Parents can help their children by teaching them about loans and debt from an early age.
“Kids don’t understand debt,” said Scott Hannah, CEO of the Credit Counselling Society. “They think of student loans as money. Twenty-five per cent [of students] use their loans for things like spring vacations.”
How student loans work depend on where you live in the country. In many cases, to be eligible for a loan you must be a Canadian citizen and a resident of the province where the school is located, as well as able to demonstrate financial need. Find out how your province’s regulations work here.
While you’re in school you don’t have to make payments on your loans, but once you leave school, interest will start to accumulate. You’ll have six months after leaving school before you have to start making regular payments on your student loan.
Unlike loans, which you have to pay back – often with interest, after a certain point – students don’t have to pay back money received through grants, bursaries or scholarships.
Various governments, organizations and schools offer grants. Usually, when you apply for financial assistance you’ll automatically be assessed for your eligibility for Canada Student Grants, including grants for low-income families, middle-income families, students with dependants and students with disabilities.
Canada Student Grants are available to most students, with the exception of students in Quebec, Nunavut and the Northwest Territories, which have their own separate grant programs.

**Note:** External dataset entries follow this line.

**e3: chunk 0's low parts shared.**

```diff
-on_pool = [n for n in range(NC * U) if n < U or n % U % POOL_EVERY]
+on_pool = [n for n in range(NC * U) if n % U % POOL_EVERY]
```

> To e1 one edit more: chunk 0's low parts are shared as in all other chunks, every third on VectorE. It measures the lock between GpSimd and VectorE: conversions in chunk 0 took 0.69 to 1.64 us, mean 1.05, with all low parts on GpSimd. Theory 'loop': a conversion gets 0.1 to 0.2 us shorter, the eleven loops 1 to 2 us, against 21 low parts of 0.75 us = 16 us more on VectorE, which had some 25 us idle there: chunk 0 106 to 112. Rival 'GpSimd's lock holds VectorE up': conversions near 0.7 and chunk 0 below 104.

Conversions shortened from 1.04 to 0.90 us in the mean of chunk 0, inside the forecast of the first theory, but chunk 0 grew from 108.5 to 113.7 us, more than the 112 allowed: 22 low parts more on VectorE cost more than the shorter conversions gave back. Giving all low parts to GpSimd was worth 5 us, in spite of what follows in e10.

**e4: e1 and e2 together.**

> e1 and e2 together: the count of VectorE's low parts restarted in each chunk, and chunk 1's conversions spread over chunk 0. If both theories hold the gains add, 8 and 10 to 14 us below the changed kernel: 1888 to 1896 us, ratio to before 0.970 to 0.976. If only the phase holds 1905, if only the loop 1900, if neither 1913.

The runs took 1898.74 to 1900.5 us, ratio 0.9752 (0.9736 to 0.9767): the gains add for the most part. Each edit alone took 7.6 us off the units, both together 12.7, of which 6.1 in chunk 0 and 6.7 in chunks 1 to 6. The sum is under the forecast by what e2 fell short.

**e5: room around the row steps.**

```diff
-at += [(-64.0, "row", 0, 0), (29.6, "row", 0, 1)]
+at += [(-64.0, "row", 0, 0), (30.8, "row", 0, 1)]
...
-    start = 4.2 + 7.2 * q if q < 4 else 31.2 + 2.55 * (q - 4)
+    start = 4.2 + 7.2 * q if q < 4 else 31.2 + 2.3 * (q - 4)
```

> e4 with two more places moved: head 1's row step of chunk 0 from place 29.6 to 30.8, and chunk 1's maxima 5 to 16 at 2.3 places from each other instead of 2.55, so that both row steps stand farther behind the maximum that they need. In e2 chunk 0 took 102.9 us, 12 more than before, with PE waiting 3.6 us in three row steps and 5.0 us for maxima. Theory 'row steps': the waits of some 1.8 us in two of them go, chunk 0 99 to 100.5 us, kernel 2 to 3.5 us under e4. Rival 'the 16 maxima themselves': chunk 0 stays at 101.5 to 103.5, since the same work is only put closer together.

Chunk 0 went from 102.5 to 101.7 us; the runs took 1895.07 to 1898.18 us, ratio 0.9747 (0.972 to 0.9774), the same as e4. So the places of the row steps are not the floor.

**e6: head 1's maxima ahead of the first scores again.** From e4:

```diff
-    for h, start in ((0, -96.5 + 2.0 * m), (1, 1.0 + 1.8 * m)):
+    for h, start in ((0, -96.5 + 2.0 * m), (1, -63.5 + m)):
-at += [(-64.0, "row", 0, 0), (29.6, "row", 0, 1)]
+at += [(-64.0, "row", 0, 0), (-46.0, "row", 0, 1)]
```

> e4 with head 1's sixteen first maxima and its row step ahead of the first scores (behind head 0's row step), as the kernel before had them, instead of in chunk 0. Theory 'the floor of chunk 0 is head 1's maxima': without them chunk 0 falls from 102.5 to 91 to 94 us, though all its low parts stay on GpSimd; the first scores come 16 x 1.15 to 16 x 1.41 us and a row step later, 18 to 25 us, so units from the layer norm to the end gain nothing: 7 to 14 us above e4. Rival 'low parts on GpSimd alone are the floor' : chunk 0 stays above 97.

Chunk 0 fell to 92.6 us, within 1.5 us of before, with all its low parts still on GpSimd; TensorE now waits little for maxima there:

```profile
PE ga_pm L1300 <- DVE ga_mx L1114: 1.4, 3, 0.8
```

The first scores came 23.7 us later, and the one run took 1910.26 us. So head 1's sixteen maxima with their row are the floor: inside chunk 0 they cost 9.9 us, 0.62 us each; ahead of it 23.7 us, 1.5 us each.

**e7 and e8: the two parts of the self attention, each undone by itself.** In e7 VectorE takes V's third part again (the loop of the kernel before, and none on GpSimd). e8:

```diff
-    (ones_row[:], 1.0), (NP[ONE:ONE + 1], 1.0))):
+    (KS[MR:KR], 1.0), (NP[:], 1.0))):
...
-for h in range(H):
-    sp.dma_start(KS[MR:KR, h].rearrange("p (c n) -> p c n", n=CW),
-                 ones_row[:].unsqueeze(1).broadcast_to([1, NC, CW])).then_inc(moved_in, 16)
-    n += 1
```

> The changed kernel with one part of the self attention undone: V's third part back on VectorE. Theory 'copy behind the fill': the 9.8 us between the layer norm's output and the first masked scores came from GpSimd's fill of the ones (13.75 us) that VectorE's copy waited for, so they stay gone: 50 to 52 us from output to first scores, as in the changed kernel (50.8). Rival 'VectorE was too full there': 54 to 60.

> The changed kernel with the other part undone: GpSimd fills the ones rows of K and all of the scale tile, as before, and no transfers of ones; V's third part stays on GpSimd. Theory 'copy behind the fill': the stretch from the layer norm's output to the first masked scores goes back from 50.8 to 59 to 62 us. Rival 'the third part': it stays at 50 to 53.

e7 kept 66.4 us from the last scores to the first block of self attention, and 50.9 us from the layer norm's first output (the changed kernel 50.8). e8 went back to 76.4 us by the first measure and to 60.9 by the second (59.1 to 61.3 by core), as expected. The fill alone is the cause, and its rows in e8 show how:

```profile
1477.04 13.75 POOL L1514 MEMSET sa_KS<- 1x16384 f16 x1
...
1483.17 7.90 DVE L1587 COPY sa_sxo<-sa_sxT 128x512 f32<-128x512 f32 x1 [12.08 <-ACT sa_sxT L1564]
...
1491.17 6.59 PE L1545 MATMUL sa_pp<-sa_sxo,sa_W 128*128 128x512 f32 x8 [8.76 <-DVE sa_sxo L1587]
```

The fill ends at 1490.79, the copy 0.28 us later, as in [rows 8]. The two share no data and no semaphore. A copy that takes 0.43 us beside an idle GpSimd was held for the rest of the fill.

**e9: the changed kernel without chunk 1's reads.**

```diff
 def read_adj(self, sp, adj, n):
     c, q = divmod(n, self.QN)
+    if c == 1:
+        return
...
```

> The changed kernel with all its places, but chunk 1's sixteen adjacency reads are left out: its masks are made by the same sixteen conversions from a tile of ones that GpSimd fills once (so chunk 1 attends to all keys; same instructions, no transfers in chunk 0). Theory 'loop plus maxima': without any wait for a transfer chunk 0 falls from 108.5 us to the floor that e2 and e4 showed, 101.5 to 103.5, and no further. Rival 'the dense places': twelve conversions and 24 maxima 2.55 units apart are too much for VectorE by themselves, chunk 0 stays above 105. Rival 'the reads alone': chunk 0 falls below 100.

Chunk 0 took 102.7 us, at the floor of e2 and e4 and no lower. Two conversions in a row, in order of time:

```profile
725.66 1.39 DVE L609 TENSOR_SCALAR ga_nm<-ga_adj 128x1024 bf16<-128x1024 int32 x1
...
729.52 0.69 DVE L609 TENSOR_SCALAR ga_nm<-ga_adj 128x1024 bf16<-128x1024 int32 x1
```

There are tools available to help you search online for scholarships and other financial awards, including Scholarships Canada and Student Awards. The federal government also lists various scholarships and training programs on its website.
Thinking of becoming a cabinetmaker, landscape horticulturist, plumber or hairstylist? You may be eligible for an Apprenticeship Incentive Grant. The taxable grant is available for registered apprentices in a Red Seal trade program.
Once a student turns 15 or 16, he or she should have a part-time job to help save for post-secondary education, Hannah recommends. Ideally, this will not only help reduce students’ reliance on loans (or their parents) – using their own money to pay for school can encourage students to take it seriously.
“Kids need to have skin in the game when they go to school,” Hannah said.
BDO suggests students work part-time during college and university and designate a specific amount of their paycheque to paying off loans, if they have any.
If you have a part-time job while in college or university, you can start repaying your loan right away without being penalized. These payments will go against the principal of your loan, rather than the interest, which will save how much you’ll have to pay in the long run.
There are job search websites tailored specifically to students, like Talent Egg, and the government’s Young Canada Works program helps students and recent graduates find meaningful work in their field while paying off their loans.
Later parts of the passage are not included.